FIG. 6 is a diagram illustrating a relationship between a spray angle and a spray length ratio of a fuel injection valve according to the first embodiment.

FIG. 7 is a plan view showing the internal combustion engine according to the first embodiment.

FIG. 8 is a longitudinal sectional view showing the internal combustion engine according to the first embodiment.

FIG. 9 is a plan view showing a spray state of the internal combustion engine in the first embodiment.

FIG. 10 is a longitudinal sectional view showing a spray state of the internal combustion engine according to the first embodiment.

FIG. 11 is a longitudinal sectional view showing a spray state of the internal combustion engine according to the first embodiment.

FIG. 12 is a partial cross-sectional view of a piston in an internal combustion engine according to a second embodiment.

FIG. 13 is a plan view showing an internal combustion engine according to a third embodiment.

FIG. 14 is a longitudinal sectional view showing an internal combustion engine according to a third embodiment.

FIG. 15 is a plan view showing a spray state of an internal combustion engine according to a third embodiment.

FIG. 16 is a longitudinal sectional view showing a spray state of an internal combustion engine according to a third embodiment.

FIG. 17 is a plan view showing a spray state of an internal combustion engine according to a third embodiment.
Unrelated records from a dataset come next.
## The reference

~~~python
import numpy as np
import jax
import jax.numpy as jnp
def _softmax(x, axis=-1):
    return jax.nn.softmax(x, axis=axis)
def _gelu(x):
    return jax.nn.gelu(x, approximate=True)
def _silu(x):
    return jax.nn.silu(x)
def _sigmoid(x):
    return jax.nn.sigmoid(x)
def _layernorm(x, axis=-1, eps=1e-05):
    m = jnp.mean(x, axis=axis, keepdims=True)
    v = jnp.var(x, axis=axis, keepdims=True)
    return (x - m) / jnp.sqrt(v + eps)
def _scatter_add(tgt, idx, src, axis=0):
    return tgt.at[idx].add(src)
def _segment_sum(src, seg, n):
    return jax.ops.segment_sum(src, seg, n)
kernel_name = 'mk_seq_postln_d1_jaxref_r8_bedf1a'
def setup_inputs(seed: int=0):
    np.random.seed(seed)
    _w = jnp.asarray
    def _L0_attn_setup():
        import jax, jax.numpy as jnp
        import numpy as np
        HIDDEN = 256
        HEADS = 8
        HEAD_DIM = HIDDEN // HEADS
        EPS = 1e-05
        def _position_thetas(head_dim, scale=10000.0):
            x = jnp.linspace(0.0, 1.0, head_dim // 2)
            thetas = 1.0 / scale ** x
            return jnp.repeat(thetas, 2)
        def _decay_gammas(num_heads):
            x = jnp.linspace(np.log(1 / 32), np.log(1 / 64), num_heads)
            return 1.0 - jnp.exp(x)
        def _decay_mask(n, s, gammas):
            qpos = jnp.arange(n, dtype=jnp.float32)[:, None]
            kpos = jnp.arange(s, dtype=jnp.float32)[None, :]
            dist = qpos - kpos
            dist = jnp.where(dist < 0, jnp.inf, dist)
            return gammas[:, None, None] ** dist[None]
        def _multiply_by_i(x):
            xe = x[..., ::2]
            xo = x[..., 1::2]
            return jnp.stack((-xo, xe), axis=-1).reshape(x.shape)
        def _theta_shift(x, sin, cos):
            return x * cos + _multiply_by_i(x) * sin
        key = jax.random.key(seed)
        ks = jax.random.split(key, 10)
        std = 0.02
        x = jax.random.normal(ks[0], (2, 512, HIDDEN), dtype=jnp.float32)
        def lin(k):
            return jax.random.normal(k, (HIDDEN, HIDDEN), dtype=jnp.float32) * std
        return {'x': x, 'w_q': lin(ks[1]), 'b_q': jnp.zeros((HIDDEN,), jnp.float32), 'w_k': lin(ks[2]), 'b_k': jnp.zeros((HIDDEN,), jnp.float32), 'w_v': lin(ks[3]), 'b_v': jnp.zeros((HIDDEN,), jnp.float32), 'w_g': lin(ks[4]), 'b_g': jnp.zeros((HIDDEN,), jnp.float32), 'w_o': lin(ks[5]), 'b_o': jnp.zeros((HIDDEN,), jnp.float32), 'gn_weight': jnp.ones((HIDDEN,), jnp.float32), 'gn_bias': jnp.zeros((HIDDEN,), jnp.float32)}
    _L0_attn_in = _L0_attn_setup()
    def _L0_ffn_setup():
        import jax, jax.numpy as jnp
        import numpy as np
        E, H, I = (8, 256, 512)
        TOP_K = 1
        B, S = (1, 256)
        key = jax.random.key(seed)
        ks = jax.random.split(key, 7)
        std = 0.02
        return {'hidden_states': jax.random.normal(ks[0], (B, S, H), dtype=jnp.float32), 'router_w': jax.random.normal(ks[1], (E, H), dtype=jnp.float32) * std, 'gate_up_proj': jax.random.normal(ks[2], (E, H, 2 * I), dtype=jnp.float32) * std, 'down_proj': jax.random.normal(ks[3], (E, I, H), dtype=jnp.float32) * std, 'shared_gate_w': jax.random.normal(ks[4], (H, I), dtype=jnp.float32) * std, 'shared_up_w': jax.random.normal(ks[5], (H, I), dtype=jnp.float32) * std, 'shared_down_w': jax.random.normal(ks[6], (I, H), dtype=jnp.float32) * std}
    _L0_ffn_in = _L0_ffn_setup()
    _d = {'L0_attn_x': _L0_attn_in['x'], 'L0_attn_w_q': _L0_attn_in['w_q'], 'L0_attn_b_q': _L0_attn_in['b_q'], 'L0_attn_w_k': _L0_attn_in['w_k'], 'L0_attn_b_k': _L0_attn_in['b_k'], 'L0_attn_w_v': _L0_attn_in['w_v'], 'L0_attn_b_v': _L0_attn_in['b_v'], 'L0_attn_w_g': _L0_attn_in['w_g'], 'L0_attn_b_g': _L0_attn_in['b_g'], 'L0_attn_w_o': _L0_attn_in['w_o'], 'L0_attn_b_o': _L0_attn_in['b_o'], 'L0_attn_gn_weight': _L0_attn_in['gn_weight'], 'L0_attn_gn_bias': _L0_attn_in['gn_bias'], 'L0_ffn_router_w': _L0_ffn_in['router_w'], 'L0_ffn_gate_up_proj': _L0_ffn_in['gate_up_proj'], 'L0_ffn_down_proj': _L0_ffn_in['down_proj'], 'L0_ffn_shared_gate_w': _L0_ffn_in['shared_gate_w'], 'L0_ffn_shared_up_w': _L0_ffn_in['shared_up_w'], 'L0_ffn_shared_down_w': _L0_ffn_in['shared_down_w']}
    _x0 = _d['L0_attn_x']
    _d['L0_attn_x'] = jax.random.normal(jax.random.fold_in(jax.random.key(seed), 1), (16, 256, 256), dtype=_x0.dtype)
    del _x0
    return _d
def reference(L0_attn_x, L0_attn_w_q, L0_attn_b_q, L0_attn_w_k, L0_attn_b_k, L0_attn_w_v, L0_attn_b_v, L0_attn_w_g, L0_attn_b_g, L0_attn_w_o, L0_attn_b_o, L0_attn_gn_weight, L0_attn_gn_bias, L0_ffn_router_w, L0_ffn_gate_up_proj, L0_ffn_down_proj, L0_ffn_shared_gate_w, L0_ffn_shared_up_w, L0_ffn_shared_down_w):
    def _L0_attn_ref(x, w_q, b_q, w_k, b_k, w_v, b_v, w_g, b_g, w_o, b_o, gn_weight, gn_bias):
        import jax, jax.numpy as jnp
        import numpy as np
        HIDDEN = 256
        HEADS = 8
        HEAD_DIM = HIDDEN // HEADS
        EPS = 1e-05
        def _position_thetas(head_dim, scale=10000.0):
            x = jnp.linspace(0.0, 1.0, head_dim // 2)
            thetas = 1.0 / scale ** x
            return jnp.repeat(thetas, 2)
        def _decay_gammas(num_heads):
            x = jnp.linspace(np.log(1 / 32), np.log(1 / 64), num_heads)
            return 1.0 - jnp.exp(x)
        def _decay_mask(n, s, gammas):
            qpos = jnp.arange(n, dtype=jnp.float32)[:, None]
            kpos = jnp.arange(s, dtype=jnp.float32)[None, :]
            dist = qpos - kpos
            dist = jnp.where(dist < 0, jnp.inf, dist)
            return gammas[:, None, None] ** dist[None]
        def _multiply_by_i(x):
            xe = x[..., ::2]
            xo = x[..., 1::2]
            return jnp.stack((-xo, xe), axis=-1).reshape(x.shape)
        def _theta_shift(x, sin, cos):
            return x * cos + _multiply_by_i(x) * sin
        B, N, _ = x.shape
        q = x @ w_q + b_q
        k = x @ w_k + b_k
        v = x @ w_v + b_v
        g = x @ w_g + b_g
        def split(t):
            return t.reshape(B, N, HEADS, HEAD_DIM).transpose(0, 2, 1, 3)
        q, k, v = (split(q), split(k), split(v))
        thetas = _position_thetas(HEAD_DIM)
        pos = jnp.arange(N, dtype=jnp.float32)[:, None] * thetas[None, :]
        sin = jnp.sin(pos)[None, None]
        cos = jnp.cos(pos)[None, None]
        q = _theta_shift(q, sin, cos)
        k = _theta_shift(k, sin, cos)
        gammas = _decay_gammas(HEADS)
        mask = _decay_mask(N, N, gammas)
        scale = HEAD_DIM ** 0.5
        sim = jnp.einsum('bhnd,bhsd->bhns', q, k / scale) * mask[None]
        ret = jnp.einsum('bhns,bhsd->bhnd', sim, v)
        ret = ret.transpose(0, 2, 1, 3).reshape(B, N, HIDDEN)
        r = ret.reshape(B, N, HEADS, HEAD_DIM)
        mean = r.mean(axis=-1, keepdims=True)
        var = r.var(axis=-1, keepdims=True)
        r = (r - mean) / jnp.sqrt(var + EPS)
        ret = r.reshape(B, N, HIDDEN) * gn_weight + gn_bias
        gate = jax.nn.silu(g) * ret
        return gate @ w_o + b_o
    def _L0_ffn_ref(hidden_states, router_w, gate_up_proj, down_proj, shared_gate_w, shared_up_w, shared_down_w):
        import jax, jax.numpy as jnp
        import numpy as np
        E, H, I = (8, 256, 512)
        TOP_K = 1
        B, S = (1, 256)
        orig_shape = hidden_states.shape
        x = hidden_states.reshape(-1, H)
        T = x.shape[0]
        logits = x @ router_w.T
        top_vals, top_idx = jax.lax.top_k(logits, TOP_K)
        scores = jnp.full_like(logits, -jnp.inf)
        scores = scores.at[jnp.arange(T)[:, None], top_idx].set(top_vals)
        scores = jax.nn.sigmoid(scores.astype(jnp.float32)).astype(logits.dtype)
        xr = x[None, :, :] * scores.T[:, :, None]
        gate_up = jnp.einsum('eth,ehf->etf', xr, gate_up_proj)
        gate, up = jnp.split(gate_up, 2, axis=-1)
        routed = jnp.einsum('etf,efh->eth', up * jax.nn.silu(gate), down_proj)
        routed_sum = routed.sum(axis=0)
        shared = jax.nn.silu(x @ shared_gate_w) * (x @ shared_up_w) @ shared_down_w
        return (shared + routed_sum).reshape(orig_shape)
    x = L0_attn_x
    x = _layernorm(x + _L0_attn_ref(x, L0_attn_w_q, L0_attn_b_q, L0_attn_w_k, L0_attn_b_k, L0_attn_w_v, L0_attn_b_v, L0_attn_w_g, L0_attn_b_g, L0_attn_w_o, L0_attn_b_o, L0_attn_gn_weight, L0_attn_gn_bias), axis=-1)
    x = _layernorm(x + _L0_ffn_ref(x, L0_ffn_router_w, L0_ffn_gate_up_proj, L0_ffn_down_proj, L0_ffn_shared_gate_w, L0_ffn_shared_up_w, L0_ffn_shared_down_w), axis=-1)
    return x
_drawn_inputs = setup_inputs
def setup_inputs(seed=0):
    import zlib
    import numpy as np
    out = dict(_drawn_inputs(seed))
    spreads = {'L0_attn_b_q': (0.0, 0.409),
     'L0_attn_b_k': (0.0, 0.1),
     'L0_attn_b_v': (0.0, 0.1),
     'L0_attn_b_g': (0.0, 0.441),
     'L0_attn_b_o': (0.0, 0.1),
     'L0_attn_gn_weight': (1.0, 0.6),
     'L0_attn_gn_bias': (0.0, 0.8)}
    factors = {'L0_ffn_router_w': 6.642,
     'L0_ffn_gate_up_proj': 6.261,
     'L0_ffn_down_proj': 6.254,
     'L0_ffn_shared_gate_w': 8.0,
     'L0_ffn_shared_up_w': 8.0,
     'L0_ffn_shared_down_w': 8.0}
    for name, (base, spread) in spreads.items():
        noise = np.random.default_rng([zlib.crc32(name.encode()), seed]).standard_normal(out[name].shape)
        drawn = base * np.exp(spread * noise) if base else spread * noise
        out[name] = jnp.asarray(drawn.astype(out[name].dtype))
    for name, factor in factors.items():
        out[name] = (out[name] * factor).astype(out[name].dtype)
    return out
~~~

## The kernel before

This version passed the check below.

FIG. 18 is a longitudinal sectional view showing a spray state of an internal combustion engine in a third embodiment.

[Explanation of symbols]

 DESCRIPTION OF SYMBOLS 1 ... Needle valve 2 ... Valve element 3 ... Sack part 4 ... Injection hole 5 ... Coil spring 6 ... Valve hole 7 ... Tip part 8 ... Valve seat 9 ... Inner end 10 ... Outer end 21 ... Piston 22, 22a, 22b ... Cavity 23 ... fuel injection valve 24 ... cylinder 30 ... spark plug 31 ... combustion chamber

Claims (5)

[Claims] In a spark ignition type internal combustion engine in which fuel injected from a fuel injection valve into a combustion chamber is ignited by an ignition plug, an ignition plug is disposed at a center portion of an inner wall surface of a cylinder head, and an inner wall surface of the cylinder head is provided. A fuel injection valve is arranged on the periphery of the piston, and a cavity is formed on the top surface of the piston from below the fuel injection valve to below the ignition plug, and the cavity is formed at the end of the cavity on the ignition plug side from the bottom surface of the cavity. A wall extending upward and extending transversely to a plane including the fuel injection valve and the cylinder center axis, and the wall surface of the cavity extends along the top surface of the piston around a point in the cavity below the fuel injection valve. The radius of curvature of the cavity wall surface extending in an arc shape is located below the spark plug from the injection hole of the fuel injection valve. The distance to the cavity wall surface is equal to or smaller than the cavity wall surface, and the cavity wall surface is inclined so that its upper part protrudes into the cavity, and when viewed from the fuel injection valve along the injection axis. A spark ignition type internal combustion engine in which a fan-shaped fuel spray is injected when it is flat and viewed along the cylinder center axis, and the fuel spray is injected into the cavity during low engine load operation. 2. The spark ignition type internal combustion engine according to claim 1, wherein a vertical cross-sectional shape of the cavity wall has an arc shape. 3. The spark ignition type internal combustion engine according to claim 1, wherein the bottom surface of the cavity is formed flat. 4. The spark ignition type internal combustion engine according to claim 1, wherein the fuel injection timing is advanced as the engine load increases. 5. The spark ignition type internal combustion engine according to claim 1, wherein the injection hole of the fuel injection valve has a slit shape.